EXERCISE: All lines in the entries below that hold "Internal" make up the answer.

Collected data
────
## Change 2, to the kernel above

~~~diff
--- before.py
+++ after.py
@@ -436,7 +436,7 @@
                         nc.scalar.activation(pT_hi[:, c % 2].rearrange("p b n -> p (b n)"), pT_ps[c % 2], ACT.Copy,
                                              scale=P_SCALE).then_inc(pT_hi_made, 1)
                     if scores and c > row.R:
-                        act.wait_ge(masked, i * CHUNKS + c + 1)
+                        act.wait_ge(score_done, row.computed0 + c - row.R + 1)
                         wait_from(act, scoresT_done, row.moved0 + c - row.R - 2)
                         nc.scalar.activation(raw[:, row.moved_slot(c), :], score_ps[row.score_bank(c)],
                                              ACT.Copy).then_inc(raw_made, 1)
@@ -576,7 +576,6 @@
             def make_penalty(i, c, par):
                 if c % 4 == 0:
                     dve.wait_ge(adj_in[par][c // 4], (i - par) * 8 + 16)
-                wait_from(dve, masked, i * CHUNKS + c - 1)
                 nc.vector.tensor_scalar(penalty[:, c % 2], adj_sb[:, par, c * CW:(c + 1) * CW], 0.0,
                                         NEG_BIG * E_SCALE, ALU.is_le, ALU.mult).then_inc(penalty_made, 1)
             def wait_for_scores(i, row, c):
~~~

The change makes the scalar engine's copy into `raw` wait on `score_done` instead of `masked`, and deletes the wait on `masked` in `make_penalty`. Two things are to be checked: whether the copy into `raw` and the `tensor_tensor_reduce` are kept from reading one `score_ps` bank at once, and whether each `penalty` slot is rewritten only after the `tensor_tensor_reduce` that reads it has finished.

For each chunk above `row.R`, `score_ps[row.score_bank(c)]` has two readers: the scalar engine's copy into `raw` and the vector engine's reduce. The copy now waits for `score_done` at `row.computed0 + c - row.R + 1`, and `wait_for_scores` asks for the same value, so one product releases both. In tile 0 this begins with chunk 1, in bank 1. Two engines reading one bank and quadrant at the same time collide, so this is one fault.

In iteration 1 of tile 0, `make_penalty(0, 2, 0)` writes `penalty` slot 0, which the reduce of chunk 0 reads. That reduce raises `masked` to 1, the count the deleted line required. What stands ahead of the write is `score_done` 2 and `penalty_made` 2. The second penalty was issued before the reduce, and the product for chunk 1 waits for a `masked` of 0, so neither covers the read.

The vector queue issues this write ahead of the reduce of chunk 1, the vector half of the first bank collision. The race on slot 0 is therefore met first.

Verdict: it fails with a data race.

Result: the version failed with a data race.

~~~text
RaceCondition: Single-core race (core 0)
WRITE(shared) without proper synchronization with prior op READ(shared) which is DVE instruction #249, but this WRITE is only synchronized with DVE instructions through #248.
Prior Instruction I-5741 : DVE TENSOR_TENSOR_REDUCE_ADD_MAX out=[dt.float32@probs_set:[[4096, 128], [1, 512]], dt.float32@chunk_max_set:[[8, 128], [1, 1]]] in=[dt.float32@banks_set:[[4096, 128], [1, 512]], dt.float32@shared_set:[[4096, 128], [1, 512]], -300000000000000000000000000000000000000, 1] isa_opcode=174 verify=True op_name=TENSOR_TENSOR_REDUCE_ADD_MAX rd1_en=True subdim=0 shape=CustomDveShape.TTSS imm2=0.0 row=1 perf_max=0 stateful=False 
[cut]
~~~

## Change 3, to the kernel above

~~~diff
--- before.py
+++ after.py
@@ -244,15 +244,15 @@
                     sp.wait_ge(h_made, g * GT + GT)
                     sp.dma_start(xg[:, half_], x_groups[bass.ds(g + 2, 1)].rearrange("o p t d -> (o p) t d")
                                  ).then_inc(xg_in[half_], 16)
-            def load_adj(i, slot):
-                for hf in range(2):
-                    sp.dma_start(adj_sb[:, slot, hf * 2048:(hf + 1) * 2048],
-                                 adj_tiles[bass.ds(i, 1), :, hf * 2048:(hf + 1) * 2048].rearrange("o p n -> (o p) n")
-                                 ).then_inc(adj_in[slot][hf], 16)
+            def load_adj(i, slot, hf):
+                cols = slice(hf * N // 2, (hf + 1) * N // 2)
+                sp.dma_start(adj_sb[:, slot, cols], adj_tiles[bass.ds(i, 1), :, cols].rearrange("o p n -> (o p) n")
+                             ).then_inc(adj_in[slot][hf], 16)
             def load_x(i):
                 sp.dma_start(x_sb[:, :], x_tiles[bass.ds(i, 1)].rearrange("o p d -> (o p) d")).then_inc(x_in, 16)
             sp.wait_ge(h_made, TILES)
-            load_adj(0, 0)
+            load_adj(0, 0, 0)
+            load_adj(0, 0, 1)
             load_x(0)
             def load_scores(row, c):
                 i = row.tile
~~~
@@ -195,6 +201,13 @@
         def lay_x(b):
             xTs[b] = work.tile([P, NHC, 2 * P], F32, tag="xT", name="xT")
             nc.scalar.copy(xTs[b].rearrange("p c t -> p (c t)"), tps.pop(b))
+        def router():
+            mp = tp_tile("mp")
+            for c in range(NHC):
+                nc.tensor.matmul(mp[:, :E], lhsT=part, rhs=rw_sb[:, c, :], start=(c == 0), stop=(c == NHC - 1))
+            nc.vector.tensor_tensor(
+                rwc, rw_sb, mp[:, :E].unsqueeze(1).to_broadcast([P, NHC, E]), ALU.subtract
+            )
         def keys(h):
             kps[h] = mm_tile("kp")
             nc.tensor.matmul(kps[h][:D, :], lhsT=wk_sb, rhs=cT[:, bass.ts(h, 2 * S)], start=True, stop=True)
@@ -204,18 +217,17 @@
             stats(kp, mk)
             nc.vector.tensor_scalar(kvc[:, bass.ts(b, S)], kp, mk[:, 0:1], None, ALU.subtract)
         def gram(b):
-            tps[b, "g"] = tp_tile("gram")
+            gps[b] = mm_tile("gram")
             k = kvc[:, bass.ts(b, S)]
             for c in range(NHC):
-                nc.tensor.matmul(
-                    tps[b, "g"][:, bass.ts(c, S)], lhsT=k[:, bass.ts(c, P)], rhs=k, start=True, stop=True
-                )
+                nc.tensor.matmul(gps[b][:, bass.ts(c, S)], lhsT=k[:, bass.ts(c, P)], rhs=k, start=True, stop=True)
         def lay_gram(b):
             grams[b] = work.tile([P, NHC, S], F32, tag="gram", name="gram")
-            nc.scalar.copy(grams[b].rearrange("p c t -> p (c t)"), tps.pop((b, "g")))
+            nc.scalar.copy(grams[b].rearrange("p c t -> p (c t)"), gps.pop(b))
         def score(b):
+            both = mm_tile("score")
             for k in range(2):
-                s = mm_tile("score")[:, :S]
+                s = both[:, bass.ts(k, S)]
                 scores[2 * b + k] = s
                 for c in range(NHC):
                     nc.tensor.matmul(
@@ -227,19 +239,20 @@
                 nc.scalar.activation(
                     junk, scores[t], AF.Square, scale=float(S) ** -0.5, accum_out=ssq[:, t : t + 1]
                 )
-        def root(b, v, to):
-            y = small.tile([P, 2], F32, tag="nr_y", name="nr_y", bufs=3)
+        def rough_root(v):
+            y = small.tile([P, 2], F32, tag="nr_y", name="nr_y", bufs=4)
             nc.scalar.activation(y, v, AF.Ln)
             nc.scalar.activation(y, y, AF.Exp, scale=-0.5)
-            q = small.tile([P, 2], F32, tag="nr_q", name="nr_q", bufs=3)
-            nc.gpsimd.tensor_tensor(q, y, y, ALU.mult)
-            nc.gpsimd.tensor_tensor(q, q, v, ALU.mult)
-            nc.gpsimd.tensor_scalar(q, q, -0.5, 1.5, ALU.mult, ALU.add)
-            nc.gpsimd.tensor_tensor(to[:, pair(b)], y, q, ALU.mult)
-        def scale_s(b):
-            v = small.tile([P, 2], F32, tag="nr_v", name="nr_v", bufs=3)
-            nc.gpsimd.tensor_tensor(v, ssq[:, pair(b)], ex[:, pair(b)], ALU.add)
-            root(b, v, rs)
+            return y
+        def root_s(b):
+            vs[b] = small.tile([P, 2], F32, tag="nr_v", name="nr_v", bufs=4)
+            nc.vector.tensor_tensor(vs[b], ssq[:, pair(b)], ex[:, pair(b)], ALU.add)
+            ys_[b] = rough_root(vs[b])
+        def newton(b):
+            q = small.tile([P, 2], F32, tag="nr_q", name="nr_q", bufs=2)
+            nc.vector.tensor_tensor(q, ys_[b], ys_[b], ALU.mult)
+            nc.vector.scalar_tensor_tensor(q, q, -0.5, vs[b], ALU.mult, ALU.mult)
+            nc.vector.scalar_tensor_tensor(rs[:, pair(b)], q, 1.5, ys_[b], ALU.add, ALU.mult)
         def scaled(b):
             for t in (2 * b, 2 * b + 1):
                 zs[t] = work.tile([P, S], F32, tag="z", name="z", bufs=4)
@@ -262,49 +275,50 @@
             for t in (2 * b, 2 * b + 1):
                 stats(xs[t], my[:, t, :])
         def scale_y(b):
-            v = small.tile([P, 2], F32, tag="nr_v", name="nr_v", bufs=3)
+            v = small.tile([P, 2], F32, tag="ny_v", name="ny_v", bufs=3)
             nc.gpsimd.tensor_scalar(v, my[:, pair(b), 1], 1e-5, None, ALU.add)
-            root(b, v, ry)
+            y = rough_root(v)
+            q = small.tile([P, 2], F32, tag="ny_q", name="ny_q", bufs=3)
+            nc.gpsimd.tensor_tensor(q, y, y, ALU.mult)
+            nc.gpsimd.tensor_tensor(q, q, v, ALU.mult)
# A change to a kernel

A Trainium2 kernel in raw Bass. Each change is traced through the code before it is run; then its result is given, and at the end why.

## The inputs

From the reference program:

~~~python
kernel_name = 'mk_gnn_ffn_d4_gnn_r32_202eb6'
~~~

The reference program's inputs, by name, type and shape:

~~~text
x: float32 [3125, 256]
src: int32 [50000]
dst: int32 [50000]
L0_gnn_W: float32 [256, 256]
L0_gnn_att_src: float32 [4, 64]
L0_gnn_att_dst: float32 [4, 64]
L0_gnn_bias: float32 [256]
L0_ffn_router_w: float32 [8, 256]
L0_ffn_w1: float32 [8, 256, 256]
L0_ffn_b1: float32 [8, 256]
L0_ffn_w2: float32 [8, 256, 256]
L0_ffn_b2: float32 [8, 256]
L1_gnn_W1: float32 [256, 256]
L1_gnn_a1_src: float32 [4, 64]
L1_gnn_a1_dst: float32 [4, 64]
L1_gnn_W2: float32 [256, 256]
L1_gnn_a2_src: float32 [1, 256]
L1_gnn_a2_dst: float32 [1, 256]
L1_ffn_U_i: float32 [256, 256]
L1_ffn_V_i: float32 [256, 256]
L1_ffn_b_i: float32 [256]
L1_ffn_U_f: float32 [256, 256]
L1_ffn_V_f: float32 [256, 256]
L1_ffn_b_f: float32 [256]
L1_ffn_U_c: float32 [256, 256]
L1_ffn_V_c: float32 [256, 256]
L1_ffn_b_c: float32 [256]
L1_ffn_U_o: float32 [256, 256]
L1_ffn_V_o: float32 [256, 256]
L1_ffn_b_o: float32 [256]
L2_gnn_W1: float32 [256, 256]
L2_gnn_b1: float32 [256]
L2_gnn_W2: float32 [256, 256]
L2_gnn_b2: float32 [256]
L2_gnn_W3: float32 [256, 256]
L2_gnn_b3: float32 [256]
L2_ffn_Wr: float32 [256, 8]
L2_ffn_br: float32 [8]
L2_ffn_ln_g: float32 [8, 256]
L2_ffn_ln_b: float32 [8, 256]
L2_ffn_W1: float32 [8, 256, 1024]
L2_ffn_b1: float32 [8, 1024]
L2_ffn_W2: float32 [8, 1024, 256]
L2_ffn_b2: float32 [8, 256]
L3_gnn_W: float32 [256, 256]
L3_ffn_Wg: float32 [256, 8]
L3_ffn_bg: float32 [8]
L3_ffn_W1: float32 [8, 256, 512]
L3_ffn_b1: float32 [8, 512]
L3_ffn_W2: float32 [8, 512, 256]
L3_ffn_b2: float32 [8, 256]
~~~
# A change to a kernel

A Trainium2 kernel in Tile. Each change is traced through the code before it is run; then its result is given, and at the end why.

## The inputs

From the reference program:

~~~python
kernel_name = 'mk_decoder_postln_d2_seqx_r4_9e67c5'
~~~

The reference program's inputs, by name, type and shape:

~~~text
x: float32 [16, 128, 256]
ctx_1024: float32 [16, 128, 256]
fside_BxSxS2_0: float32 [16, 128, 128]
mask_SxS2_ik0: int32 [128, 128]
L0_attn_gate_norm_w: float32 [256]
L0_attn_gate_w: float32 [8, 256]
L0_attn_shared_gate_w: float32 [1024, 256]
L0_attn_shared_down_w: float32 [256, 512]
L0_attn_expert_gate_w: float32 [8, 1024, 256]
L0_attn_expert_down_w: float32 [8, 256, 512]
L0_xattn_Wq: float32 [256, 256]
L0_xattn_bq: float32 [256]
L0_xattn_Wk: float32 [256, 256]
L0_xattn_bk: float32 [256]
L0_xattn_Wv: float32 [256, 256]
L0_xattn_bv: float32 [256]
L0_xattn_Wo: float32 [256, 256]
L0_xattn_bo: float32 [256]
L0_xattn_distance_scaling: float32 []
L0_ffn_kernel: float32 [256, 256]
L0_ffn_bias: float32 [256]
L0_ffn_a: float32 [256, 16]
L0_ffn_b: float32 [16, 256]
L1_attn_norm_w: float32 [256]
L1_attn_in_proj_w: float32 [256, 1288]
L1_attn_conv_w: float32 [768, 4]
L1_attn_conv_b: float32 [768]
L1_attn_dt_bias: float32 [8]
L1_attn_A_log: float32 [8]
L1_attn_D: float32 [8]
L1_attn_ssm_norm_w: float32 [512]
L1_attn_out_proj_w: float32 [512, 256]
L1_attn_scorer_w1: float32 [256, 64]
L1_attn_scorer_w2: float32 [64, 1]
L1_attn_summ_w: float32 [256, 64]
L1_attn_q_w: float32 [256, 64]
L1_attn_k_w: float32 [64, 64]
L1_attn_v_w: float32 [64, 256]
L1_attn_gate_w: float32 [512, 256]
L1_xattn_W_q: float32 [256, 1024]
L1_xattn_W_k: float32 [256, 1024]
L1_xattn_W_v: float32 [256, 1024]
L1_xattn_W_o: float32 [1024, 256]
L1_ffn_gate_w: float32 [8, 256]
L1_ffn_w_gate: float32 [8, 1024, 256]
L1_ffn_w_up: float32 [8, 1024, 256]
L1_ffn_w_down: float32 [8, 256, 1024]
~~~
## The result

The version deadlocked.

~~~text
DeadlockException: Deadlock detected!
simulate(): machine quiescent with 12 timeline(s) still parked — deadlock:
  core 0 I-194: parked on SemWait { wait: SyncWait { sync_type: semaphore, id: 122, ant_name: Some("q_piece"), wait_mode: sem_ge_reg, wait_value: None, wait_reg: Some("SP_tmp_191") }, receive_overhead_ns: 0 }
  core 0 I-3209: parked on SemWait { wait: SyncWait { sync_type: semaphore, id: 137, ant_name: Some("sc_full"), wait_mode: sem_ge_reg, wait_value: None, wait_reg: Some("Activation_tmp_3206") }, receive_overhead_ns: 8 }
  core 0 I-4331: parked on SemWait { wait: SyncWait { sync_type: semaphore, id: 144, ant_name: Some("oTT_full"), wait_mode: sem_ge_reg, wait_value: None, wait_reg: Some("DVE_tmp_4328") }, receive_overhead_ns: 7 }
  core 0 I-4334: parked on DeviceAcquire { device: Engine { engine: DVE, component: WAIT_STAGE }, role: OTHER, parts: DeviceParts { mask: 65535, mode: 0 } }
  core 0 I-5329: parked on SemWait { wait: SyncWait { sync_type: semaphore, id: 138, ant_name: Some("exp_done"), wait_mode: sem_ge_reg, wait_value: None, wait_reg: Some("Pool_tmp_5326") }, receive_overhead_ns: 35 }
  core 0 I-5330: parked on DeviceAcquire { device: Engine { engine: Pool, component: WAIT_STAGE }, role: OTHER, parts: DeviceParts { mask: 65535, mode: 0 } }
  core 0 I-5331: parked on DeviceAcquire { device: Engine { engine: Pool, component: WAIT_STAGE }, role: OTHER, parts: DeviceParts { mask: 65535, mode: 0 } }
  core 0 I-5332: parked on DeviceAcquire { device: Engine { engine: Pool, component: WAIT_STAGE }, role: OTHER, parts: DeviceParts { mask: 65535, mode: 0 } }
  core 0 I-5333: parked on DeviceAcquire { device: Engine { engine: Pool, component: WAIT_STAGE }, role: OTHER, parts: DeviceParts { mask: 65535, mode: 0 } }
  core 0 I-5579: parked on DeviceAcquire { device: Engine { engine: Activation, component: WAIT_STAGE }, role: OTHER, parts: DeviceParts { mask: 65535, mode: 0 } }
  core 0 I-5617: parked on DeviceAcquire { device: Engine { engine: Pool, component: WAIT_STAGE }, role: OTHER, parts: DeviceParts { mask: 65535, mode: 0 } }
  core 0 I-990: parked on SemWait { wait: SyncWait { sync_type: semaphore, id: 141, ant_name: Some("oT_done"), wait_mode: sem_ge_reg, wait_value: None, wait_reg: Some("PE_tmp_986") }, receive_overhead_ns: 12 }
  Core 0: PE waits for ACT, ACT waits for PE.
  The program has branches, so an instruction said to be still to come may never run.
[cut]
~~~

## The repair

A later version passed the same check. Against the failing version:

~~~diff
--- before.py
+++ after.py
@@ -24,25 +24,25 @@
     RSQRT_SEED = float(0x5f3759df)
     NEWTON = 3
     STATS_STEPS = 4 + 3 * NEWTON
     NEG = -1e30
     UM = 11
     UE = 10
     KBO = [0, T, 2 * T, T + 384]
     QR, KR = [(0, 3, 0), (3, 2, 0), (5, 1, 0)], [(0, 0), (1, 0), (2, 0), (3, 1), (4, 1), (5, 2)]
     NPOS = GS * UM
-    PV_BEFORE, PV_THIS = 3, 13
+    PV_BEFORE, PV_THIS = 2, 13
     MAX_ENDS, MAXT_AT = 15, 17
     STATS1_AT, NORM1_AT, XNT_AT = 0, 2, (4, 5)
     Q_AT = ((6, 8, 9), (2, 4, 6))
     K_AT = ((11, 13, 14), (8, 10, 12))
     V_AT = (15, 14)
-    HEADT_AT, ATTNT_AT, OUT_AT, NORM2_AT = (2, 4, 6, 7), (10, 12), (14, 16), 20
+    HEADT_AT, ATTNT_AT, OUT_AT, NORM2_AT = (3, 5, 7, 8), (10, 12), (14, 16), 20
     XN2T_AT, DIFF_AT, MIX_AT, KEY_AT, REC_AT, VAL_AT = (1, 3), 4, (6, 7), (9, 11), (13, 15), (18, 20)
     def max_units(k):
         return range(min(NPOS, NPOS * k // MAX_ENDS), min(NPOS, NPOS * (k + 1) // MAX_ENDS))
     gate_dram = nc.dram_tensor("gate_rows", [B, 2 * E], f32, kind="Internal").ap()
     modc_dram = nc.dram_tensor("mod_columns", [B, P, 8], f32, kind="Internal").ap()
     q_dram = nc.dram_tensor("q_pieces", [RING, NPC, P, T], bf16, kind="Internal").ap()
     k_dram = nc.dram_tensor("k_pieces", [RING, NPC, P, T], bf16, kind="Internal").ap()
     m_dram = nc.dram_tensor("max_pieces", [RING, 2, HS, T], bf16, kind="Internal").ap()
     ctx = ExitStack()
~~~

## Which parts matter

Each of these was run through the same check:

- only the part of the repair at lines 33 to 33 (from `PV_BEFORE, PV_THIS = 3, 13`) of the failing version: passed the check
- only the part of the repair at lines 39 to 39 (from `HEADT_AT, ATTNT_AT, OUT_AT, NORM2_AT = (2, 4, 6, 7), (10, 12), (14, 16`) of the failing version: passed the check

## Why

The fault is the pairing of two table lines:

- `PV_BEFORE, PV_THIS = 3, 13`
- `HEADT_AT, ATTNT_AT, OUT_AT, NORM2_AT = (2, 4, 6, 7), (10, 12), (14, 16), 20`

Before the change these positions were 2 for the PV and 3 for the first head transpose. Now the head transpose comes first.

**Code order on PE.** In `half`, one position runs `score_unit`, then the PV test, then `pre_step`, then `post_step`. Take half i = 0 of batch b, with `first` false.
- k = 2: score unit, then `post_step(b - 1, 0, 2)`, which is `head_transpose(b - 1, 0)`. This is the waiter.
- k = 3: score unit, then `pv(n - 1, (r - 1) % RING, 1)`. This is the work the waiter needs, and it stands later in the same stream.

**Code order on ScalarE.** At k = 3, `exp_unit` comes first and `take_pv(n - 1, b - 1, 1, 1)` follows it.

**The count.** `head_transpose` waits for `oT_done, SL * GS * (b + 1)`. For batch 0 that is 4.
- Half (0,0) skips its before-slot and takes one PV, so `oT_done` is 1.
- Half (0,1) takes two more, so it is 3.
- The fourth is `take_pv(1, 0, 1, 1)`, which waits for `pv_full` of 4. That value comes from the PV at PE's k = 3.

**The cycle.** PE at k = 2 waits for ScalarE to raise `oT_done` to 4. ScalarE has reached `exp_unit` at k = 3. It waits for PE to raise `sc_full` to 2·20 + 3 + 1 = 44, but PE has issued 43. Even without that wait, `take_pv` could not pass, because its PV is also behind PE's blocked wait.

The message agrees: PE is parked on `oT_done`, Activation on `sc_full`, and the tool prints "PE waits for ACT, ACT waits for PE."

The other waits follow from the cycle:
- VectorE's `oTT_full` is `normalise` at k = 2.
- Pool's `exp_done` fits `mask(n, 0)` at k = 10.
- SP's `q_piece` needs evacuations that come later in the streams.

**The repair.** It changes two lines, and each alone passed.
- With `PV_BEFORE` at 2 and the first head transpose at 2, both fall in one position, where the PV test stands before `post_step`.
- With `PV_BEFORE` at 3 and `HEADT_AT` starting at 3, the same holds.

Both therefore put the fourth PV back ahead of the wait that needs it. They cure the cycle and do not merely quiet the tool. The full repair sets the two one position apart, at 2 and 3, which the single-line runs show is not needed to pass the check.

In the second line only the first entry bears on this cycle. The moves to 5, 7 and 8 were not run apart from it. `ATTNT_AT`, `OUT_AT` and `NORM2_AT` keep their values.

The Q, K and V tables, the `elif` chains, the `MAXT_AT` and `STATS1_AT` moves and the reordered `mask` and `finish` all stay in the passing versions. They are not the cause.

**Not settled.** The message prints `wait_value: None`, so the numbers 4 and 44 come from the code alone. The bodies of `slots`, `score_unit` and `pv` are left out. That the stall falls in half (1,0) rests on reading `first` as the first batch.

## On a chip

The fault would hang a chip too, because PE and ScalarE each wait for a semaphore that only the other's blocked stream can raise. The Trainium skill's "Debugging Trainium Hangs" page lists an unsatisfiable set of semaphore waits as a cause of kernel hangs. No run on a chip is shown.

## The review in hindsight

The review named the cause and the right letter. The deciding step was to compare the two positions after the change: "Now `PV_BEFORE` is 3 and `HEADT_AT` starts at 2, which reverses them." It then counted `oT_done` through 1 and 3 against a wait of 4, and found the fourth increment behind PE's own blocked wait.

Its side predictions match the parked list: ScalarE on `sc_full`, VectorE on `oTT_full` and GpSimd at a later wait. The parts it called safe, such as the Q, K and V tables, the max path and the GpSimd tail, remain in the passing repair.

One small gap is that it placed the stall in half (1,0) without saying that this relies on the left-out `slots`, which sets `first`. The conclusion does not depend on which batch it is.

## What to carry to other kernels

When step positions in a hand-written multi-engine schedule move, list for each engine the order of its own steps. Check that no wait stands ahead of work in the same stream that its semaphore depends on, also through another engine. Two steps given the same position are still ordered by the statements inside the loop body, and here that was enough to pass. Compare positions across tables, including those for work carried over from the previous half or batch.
────
EXERCISE RESULT:
     gate_dram = nc.dram_tensor("gate_rows", [B, 2 * E], f32, kind="Internal").ap()
     modc_dram = nc.dram_tensor("mod_columns", [B, P, 8], f32, kind="Internal").ap()
     q_dram = nc.dram_tensor("q_pieces", [RING, NPC, P, T], bf16, kind="Internal").ap()
     k_dram = nc.dram_tensor("k_pieces", [RING, NPC, P, T], bf16, kind="Internal").ap()
     m_dram = nc.dram_tensor("max_pieces", [RING, 2, HS, T], bf16, kind="Internal").ap()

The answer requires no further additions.